Давай я поскорее прощаться с научным светилом.
— Убухал зазря полсотскую, — пробубнил профессор. — Лучше бы пропил. — Он подал через стол горячую руку — из-под чистой манжеты рубахи, схваченной золотой запонкой, обнажился барсучий волос. — А вообще-то, — первый раз без насмешки, серьезно сказал он, — старайся меньше пить, можешь если при своей работе курить бросить — брось, можешь оторваться от бумаг — оторвись, передохни, хоть на стену смотри, о женщинах думай… А к нам не ходи. И в здоровом глазу ковыряться не давай. Нельзя мужику лишка ковыряться в глазу. А девке где?.. Вот! Вспомнил. Молодец! Память у тебя еще хорошая. — Всякий раз, как профессор поминал про девок или женщин, а делал он это охотно, взгляд его мягчал и устремлялся в неведомую мне даль, из которой возвращался он неохотно. Ходок, видать, этот парень, большой ходок! А я-то предполагал, профессора только лечат и лечат, лечат и лечат, и ни об чем таком не думают, никакого у них баловства в мыслях нету.

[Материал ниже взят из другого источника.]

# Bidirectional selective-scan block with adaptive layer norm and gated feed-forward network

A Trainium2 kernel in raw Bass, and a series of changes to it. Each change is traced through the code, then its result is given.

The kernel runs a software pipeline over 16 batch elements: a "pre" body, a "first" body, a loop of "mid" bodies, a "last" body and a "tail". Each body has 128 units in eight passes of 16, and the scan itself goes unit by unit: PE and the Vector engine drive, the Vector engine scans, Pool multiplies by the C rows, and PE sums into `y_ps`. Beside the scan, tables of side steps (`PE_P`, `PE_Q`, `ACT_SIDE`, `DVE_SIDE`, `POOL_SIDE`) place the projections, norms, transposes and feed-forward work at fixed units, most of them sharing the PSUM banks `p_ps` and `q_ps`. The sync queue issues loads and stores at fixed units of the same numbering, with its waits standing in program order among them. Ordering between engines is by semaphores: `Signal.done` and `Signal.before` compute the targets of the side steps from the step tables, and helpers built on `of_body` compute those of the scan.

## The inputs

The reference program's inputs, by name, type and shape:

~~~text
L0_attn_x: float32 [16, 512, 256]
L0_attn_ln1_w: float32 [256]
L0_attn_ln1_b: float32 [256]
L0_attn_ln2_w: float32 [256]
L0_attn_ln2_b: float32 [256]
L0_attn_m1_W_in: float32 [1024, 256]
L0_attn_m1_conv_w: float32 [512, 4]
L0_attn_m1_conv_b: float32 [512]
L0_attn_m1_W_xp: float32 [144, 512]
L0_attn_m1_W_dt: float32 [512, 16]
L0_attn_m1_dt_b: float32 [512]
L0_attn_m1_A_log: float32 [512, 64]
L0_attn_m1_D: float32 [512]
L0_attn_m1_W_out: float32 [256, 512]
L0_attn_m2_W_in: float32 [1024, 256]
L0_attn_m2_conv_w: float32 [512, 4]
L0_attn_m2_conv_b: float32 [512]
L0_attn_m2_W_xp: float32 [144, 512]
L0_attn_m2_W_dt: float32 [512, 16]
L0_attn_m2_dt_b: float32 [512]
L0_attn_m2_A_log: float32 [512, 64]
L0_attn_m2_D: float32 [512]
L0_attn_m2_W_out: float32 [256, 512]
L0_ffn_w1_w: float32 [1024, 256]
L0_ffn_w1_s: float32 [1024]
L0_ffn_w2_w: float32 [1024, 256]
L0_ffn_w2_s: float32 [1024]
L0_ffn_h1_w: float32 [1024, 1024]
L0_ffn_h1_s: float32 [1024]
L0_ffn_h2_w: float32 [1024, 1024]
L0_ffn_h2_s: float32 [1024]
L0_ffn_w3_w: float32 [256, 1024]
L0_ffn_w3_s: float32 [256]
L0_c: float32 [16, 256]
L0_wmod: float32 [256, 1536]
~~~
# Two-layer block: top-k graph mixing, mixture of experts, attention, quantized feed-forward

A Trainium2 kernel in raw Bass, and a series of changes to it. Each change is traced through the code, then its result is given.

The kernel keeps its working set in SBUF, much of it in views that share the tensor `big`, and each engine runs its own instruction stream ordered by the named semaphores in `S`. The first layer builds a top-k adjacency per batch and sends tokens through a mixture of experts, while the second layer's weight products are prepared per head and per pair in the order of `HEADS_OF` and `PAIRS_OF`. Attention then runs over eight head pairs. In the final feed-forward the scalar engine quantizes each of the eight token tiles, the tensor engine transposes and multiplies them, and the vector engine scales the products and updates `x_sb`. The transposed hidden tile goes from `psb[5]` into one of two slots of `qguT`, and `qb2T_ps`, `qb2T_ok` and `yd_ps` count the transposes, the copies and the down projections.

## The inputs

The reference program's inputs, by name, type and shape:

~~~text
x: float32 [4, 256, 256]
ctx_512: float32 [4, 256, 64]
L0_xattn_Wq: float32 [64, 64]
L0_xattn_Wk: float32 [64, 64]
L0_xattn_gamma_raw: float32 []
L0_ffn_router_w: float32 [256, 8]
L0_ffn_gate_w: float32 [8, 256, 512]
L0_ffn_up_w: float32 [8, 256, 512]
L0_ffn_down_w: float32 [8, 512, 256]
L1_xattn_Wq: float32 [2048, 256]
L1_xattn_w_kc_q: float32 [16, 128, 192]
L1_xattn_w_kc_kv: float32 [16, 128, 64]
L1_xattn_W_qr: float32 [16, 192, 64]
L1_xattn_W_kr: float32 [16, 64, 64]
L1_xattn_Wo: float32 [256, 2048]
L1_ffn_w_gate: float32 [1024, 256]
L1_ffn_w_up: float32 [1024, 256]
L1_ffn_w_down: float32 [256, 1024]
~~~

В голове у меня по-прежнему шумит, зрение стало хуже, очки все приплюсовываются и приплюсовываются, давление меняется, руки порой дрожат. Но я живу, работаю. Иной раз выпиваю. Спасибо профессору. Честный попался человек.
Пила
Летчик-вертолетчик с какой-то представительной комиссией облетел «мертвую дорогу» со стороны Енисея.
Про мертвые поселки, про зоны, обтянутые колючей проволокой, про кладбища, затянутые болотом, и даже про паровозы, привезенные по воде и выгруженные на берег, рассказывал. Заросли паровозы дурниной и почему-то больше всего смородинником, среди которого долго бродила седая женщина, обирала ягоды в корзины и пела: «В саду ягода-малина под укрытием росла».